◆ **WORK INSTRUCTIONS**: What is needed is an exact copy of the lines in the listing below, from the one with "-173,23 +177,25 @@" up to and including the one with "sp.wait_ge(qb_in, 64 * NGRP * (k + 1))", with no other lines.

[[ ENTRIES SHOWN, beginning ]]

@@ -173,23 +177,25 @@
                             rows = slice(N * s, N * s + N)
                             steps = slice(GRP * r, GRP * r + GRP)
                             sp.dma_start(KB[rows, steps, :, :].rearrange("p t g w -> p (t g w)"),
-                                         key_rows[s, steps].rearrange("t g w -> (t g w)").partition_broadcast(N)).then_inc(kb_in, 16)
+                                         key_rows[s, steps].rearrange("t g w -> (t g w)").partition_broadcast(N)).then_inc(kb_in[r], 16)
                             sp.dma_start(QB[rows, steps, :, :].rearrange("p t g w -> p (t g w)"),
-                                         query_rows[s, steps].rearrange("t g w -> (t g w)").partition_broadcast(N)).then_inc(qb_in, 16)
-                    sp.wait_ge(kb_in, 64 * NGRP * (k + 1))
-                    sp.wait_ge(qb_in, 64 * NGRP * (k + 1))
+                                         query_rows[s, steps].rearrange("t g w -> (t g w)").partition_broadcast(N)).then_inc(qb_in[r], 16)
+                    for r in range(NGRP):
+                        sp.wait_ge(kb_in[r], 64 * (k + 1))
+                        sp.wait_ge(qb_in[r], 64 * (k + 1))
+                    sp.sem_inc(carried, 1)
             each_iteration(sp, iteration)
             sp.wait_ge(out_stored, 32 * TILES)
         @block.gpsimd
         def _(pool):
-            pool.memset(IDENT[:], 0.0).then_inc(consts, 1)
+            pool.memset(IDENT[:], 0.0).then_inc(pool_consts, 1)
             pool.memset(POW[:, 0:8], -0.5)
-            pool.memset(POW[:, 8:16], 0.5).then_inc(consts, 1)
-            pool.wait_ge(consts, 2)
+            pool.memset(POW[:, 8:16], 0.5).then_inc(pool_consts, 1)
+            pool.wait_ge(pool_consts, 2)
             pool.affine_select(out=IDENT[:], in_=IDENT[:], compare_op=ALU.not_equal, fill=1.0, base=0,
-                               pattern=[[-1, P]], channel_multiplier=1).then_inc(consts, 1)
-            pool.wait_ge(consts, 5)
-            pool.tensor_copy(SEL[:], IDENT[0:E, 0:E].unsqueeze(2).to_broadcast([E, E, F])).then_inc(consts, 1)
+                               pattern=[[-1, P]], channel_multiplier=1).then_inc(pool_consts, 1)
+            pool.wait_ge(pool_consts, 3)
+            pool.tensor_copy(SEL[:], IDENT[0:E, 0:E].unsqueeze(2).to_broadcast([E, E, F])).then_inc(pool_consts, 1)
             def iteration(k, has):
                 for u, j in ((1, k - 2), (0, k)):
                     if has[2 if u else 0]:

[[ ENTRIES SHOWN, end ]]
[[ ENTRIES SHOWN, beginning ]]

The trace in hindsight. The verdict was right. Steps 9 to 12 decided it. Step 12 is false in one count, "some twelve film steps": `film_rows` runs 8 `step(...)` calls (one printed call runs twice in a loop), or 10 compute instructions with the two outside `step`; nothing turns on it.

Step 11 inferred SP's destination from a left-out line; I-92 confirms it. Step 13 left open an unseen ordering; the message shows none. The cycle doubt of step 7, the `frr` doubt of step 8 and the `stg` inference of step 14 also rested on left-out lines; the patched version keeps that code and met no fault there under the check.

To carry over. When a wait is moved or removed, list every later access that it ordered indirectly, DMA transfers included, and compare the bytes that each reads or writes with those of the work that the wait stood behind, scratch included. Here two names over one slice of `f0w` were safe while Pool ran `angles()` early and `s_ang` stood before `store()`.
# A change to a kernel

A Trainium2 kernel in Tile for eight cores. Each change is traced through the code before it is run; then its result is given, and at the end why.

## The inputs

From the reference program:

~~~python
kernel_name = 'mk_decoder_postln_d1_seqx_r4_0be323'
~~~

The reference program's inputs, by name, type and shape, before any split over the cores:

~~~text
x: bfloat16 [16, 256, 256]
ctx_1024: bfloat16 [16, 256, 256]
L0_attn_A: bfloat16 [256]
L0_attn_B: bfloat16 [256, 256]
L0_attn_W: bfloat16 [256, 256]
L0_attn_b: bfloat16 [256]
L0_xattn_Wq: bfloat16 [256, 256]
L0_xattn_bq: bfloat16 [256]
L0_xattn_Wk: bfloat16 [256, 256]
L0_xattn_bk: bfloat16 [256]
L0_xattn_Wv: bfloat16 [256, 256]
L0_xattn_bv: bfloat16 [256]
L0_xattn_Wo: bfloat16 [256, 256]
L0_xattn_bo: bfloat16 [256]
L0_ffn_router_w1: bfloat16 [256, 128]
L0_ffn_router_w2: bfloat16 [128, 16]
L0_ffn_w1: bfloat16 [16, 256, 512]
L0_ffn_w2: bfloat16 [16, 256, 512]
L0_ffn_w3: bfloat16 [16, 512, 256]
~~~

[[ ENTRIES SHOWN, end ]]

◆ **WORKED SOLUTION**:
@@ -173,23 +177,25 @@
                             rows = slice(N * s, N * s + N)
                             steps = slice(GRP * r, GRP * r + GRP)
                             sp.dma_start(KB[rows, steps, :, :].rearrange("p t g w -> p (t g w)"),
-                                         key_rows[s, steps].rearrange("t g w -> (t g w)").partition_broadcast(N)).then_inc(kb_in, 16)
+                                         key_rows[s, steps].rearrange("t g w -> (t g w)").partition_broadcast(N)).then_inc(kb_in[r], 16)
                             sp.dma_start(QB[rows, steps, :, :].rearrange("p t g w -> p (t g w)"),
-                                         query_rows[s, steps].rearrange("t g w -> (t g w)").partition_broadcast(N)).then_inc(qb_in, 16)
-                    sp.wait_ge(kb_in, 64 * NGRP * (k + 1))
-                    sp.wait_ge(qb_in, 64 * NGRP * (k + 1))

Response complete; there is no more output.